AI models acquire two fundamentally different kinds of capability during training and expert personas interact with each in opposite ways. The first kind of capability, which includes factual knowledge, mathematical reasoning and coding ability, is absorbed during a model’s initial training on large volumes of text. The second kind, which includes tone, format, stylistic adaptation and the ability to refuse harmful requests, is shaped later, during a stage where the model is fine-tuned to follow human preferences and instructions.
Prompting a chatbot can’t add to its factual knowledge, but a prompt can distract it from recalling that knowledge.
The researchers used a standard evaluation tool called the Measuring Massive Multitask Language Understanding benchmark, which tests models across hundreds of academic subjects using multiple-choice questions. They found that expert personas reduced overall accuracy to 68%, compared to 71.6% for the same model without any persona instruction. Every variant of the expert persona prompt they tested produced worse results than the baseline across all subject categories. Longer persona descriptions caused the most damage.

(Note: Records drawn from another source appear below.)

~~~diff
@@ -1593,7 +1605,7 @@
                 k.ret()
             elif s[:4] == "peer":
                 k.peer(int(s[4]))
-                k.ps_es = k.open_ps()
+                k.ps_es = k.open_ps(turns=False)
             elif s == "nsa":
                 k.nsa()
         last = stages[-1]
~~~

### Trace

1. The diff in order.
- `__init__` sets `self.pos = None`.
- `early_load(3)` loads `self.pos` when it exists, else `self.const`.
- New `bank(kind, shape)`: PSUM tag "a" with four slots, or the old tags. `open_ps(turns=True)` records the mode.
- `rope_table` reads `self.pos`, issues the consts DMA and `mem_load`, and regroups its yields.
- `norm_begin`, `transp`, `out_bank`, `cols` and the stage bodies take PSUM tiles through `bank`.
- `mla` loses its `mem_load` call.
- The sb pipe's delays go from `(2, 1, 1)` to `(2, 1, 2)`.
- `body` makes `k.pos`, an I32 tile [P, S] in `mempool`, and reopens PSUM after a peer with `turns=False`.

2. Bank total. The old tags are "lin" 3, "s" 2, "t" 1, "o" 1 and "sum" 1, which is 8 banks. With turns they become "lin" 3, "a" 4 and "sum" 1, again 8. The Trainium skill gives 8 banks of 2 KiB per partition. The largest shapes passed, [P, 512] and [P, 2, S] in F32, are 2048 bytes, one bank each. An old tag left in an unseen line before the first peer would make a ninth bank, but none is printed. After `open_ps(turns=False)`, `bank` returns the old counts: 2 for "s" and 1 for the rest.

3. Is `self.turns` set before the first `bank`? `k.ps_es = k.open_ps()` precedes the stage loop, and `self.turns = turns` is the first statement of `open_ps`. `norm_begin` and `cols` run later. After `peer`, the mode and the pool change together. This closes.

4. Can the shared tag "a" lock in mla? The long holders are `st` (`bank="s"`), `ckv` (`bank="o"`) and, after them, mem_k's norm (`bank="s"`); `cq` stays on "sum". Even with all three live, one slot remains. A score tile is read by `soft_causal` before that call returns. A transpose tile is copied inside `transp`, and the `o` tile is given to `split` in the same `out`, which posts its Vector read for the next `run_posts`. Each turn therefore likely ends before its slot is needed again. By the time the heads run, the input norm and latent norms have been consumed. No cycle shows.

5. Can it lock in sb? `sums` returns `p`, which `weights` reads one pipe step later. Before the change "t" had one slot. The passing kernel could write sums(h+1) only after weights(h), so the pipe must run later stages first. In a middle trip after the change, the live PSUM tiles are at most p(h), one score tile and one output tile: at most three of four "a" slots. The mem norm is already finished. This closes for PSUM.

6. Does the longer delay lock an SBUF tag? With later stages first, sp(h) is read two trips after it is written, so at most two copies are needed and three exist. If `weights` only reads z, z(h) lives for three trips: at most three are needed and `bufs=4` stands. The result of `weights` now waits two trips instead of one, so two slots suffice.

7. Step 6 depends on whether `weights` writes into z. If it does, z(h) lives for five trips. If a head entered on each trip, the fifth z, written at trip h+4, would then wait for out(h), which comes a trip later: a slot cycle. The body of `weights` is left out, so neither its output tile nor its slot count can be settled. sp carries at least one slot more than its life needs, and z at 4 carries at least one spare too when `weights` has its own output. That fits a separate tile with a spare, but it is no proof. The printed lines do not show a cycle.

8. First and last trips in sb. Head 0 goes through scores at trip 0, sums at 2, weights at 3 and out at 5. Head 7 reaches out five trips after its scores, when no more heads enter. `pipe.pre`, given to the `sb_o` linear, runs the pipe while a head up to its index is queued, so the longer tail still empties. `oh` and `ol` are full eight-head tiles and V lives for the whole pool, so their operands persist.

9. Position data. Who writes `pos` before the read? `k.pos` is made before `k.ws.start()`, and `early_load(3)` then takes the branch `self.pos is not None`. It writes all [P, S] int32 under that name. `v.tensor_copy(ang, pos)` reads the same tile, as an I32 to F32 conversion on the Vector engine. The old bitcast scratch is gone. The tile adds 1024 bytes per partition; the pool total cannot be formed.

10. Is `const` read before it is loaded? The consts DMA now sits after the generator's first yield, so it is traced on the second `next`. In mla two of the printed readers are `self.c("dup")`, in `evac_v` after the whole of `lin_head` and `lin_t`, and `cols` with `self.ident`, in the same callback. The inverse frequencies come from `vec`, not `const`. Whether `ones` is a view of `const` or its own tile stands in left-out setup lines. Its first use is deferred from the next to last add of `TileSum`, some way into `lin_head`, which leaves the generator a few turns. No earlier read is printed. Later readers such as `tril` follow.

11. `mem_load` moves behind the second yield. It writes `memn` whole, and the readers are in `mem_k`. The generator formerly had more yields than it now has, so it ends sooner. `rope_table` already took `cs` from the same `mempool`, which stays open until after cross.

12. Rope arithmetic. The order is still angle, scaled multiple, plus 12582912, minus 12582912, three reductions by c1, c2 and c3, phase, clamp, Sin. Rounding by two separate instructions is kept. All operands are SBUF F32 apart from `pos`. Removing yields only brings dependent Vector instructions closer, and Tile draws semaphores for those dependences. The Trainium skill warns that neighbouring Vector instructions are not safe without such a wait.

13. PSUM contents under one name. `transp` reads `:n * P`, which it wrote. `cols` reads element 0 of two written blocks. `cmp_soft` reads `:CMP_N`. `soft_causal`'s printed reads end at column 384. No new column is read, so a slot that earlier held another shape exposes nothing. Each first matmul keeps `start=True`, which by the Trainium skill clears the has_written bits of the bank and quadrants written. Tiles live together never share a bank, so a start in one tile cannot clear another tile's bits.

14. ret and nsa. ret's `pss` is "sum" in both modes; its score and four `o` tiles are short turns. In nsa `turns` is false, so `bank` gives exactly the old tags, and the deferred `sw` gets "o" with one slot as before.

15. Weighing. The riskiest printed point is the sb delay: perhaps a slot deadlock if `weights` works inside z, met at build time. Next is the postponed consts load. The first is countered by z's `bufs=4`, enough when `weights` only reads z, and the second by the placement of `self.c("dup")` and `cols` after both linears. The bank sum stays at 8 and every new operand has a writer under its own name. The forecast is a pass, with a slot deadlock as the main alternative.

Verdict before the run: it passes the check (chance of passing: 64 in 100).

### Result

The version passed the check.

On a separate benchmark measuring generative quality across eight task categories, the researchers found that categories dependent on precise factual recall or logical chains such as humanities knowledge, mathematical reasoning and coding were consistently degraded by expert persona prompts. Coding scores dropped by 0.65 points on the benchmark’s 10-point scale.
The picture reverses for tasks shaped by instruction-tuning. On writing, information extraction and STEM explanation tasks where structure, tone and format matter more than raw accuracy, expert personas improved scores. The gains were most pronounced in data extraction and explanations about technical subjects.
Safety refusals showed the sharpest improvement of all: a dedicated “Safety Monitor” persona boosted the rate at which models refused harmful prompts from 53.2% to 70.9% on one widely used adversarial benchmark, JailbreakBench.
The researchers found that how strongly a model has been optimized to follow system-level instructions determines how sensitive it is to persona prompting in both directions. More optimized models gain more from personas on user alignment tasks, but also lose more on factual ones.
The findings have implications for how AI products are built and deployed. Many enterprise systems today assign models a permanent “expert identity” at the system level – a legal assistant, a medical advisor, a financial analyst – through instructions that run before every user query.
Hu says this approach involves a tradeoff that companies may not be aware of. “Unless a certain persona is used during training with the corresponding domain data, the accuracy and factual recall capabilities of models will likely be damaged by simply letting the model play the persona during inference time,” he said.